Ketika hendak menggunakan teknologi EBT, biaya yang harus digelontorkan oleh para investor bisa mencapai dua kali lipat atau bahkan lebih. Dan dalam konteks tersebut, tidak ada pihak yang berani untuk menutupi selisih modal tersebut.

Sedangkan kita semua tahu kalau batu bara dan bahan tambah lainnya adalah aset yang tidak mudah untuk diperbarui. Dibutuhkan waktu yang sangat lama untuk memunculkannya kembali di negeri ini.
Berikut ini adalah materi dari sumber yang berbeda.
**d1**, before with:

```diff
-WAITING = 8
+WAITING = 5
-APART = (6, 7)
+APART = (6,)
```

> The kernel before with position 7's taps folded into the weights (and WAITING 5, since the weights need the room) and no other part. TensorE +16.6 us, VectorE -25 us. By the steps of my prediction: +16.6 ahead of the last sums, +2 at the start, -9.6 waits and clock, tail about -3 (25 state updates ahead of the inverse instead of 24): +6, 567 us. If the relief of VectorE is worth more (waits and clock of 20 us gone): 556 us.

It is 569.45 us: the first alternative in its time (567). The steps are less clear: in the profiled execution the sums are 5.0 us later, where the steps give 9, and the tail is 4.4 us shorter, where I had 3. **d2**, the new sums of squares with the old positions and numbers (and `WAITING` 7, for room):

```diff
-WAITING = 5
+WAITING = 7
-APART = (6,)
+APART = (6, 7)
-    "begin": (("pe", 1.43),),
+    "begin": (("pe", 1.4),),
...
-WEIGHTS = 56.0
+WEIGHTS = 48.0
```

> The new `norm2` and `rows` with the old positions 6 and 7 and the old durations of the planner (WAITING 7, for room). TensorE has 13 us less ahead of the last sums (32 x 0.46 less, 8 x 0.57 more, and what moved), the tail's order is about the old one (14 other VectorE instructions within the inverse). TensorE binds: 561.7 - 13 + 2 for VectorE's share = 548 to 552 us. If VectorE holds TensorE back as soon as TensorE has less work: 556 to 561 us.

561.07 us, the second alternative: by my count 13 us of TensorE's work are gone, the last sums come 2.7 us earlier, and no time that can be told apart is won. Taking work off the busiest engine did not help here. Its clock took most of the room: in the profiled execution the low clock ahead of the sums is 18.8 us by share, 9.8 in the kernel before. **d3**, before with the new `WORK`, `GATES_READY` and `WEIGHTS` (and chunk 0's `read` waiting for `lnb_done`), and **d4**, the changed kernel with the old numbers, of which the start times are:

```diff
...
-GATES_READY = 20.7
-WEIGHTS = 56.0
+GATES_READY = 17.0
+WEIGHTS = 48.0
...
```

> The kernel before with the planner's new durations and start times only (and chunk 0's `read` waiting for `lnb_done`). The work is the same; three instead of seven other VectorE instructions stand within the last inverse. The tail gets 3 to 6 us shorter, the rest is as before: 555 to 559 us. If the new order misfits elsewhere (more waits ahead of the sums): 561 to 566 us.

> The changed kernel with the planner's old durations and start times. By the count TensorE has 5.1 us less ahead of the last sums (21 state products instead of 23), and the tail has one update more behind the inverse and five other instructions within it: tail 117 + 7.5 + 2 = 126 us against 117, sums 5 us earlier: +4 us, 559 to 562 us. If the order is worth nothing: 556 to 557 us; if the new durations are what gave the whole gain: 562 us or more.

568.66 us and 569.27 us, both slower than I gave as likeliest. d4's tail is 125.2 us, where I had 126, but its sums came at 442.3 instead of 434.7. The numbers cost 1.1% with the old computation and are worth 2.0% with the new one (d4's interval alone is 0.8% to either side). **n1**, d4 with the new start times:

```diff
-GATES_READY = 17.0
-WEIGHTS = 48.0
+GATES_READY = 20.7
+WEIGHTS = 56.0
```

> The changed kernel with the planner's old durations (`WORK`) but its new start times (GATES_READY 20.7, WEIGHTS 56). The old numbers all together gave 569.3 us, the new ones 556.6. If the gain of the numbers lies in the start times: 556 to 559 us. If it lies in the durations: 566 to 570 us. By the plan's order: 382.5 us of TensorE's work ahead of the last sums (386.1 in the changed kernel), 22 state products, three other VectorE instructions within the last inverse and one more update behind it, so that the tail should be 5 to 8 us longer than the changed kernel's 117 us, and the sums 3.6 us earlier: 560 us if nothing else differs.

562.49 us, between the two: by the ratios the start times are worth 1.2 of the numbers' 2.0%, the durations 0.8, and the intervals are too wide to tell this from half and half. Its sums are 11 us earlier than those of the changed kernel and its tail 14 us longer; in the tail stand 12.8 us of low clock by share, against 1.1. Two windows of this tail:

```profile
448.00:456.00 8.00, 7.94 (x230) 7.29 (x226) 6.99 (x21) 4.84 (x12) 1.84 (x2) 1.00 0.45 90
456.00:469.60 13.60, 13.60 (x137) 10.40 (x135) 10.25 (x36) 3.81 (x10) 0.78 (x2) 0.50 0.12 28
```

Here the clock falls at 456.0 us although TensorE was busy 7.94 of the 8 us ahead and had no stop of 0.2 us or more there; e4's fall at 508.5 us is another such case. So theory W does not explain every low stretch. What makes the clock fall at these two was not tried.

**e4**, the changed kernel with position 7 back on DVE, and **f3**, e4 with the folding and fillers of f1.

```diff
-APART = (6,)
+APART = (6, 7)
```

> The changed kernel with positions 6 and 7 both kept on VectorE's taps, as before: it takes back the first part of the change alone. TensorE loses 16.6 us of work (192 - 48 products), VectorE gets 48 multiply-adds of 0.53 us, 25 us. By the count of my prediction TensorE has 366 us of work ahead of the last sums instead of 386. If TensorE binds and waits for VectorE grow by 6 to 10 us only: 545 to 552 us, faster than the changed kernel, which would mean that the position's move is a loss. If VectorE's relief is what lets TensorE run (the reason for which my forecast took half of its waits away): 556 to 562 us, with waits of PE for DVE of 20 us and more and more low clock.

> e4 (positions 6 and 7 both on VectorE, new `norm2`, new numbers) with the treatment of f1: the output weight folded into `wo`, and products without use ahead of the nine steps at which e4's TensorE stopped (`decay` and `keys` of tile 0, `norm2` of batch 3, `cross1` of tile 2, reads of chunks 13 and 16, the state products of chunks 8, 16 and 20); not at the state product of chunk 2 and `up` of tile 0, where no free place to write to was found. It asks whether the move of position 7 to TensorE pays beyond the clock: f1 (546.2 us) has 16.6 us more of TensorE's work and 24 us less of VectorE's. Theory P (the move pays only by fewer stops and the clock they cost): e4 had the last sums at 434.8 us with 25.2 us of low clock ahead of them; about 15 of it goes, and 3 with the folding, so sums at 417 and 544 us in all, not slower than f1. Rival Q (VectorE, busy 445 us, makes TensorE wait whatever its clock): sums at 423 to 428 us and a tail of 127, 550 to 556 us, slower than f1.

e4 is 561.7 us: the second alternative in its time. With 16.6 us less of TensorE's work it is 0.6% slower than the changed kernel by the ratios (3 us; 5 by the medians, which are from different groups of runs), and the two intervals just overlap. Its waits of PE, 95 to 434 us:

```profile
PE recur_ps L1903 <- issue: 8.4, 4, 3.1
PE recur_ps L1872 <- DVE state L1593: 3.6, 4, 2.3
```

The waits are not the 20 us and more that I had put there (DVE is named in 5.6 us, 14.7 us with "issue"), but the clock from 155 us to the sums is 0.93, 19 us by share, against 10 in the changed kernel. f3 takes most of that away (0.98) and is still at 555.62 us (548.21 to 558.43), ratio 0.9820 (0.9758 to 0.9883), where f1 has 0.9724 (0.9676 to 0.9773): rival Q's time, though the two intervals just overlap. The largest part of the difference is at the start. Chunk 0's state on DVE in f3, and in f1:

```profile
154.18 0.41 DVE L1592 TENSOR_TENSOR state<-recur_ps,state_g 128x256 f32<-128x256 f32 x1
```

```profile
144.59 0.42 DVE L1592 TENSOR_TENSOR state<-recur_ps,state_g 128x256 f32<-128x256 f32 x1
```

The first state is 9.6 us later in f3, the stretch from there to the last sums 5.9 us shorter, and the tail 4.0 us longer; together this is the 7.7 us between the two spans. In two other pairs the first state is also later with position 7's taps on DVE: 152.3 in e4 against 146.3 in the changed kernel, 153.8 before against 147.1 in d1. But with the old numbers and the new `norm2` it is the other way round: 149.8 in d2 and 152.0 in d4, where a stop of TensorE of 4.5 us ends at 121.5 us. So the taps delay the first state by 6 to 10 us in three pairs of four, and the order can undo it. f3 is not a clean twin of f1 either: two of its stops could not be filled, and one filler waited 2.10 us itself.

Karenanya pengelolaan bahan tambang mentah seperti ini harus dilakukan oleh mereka yang profesional dan berpengalaman.

Setelah Nikel, Jokowi Siap Larang Ekspor Batu Bara, Bauksit, Timah, dan Tembaga

Setelah memastikan larangan ekspor nikel, pemerintah juga sudah memberlakukan larangan untuk ekspor batu bara ke negara manapun mulai 1 Januari 2022 hingga 31 Januari 2022. Meskipun singkat, ternyata hal ini berdampak besar terhadap harga batu bara itu sendiri di pasar internasional.

Saat ini sudah banyak negara yang melakukan komplain terkait kebijakan Presiden Jokowi Dodo melakukan pelarangan ekspor batu bara. Seperti kita ketahui, ada banyak negara yang memiliki ketergantungan impor batu bara terhadap Indonesia.

Diantaranya adalah China dengan total ekspor lebih dari 16 juta ton setiap bulannya. Kemudian disusul oleh India, Jepang, Korea Selatan dan negara lainnya. Diantara negara yang sudah melakukan negosiasi dengan pemerintah adalah Jepang dan Korea Selatan.

Namun hal ini tidak lantas membuat Jokowi mundur. Bahkan beliau mengungkap akan terus meningkatkan pelarangan ekspor bahan tambang lainnya. Diantara bahan tambang mentah tersebut adalah bauksit, tembaga dan timah.

Jokowi sangat optimis kalau pelarangan ekspor bahan tambang mentah ini akan memberikan dampak yang sangat positif terhadap banyak orang dari sisi finansial. Jadi tidak hanya segelintir orang saja yang merasakan benefitnya.